Isso porque normalmente é feito por alguém sob claro conflito de interesses (delegamos nossas decisões pessoais à raposa no galinheiro), que não estudou finanças com profundidade e que não é um praticante — conselhos de finanças dados por quem sequer tem as próprias finanças em dia.
Precisava haver alguma coisa parecida com uma filosofia da ética no mercado financeiro, numa proposta de vida mais empática, em que os consultores, gerentes e agentes autônomos efetivamente se colocassem no lugar de seus clientes. Um dos maiores expoentes da filosofia da ética, Simone Weil, se tornou operária da Renault para escrever sobre o cotidiano dentro das fábricas. Você precisa viver aquilo que escreve. Ok, ok, talvez ela tenha exagerado e ficar sem um alimentação básica pode passar do ponto (ela faleceu em estado de desnutrição), mas há um espírito ali a servir de exemplo. Uma vida dedicada ao bom tratamento e à justiça com os outros.
Um dos nichos em que o aconselhamento ou mesmo a alocação patrimonial concreta são mais terríveis é o de previdência. Se o assunto surge numa roda de conversa de cinco pessoas, há ao menos um a prontamente se posicionar: “Previdência não presta”. Ou outro espertinho: “A maior parte dos fundos não bate o CDI nesse mercado”.
Gostaria de combater essa visão estereotipada e, mais do que isso, apresentar um argumento bastante simples para embasar a proposta de se ter algo em torno de 10 por cento de seu patrimônio em previdência.

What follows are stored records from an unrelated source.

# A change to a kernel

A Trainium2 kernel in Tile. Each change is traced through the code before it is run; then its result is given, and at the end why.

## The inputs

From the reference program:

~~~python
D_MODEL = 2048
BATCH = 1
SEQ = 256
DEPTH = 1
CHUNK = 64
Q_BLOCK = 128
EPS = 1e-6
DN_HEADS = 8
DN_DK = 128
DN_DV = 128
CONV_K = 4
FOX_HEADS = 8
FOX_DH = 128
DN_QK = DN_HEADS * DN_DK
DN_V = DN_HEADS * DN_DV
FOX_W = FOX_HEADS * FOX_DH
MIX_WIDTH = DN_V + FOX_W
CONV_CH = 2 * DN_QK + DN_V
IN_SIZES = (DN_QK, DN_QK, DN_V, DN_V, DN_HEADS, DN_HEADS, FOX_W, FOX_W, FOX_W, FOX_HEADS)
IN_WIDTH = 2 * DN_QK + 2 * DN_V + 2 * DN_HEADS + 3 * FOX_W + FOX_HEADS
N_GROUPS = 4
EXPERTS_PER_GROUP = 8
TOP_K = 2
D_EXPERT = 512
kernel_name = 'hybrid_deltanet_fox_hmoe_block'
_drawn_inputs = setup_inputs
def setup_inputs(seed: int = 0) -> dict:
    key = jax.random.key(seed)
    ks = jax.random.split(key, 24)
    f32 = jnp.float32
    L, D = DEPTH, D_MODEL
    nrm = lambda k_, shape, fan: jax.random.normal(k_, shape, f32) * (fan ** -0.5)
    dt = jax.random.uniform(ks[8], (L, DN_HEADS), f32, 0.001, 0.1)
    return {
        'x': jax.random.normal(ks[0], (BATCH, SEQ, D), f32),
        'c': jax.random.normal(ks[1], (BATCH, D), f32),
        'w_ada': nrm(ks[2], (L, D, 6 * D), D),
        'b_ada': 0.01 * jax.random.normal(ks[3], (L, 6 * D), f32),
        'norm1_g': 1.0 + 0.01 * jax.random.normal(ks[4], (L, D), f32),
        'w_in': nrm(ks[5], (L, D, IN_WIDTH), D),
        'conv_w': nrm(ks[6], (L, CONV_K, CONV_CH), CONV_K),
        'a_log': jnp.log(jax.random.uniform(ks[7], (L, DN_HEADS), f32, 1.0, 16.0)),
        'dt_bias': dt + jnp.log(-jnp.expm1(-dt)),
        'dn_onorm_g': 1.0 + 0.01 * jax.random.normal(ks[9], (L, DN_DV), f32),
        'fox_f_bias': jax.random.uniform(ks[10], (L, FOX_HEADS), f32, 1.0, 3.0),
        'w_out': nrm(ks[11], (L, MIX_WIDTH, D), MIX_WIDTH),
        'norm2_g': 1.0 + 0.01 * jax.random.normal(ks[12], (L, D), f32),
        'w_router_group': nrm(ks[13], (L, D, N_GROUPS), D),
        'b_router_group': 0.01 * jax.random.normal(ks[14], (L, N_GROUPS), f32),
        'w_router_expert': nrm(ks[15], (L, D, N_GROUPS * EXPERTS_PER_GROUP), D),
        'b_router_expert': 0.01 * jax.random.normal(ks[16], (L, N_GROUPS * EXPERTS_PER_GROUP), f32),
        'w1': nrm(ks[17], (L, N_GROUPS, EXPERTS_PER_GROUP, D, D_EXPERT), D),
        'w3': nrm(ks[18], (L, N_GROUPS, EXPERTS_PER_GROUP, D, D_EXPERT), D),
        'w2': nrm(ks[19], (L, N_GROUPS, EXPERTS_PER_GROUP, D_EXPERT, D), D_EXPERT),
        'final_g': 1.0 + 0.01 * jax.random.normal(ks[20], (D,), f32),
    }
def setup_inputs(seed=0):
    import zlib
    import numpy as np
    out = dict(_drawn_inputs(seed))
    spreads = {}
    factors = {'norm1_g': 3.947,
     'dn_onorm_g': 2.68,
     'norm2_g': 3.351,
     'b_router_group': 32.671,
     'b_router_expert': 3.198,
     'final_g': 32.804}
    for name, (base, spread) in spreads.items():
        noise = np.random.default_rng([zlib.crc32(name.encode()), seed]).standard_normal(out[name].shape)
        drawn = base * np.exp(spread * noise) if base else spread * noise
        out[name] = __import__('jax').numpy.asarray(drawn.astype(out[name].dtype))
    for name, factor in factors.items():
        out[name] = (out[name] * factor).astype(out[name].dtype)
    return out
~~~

Ah, sim, é verdade que a maior parte dos fundos de previdência não supera o CDI — só esqueceram de dizer que a maior parte de toda a indústria de fundos também não supera o benchmark. Você está certo. A coisa é um pouco pior no nicho de previdência. A distância para o CDI aqui é maior, temos ainda menos fundos superando essa referência do que a média consolidada de toda a indústria e existe uma alocação muito além do razoável em renda fixa. Verdade. Mas a média ser ruim não significa que não haja produtos e gestores excelentes. O ponto é saber escolher.
Os benefícios ligados à classe são substanciais e trazem impacto relevante no longo prazo. Só pra lembrar os mais gerais: não incidência do come-cotas, facilidade da migração entre fundos (somente os fundos de previdência gozam da prerrogativa da portabilidade; ou seja, se estiver insatisfeito com o gestor, o camarada pode apertar um botão e migrar na hora), menor alíquota de imposto de renda no longo prazo (10 por cento acima de dez anos), não aplicação de ITCMD, disponibilidade imediata para o sucessor e, no caso do VGBL, IR se aplica somente sobre a rentabilidade do valor de resgate.
Até aí, beleza, meio jargão. Mas eu queria falar um pouco mais da questão sucessória, porque por vezes não se dá a devida atenção a ela. O que, aliás, é bem compreensível. A difícil questão de Narciso encarar a própria finitude e efemeridade.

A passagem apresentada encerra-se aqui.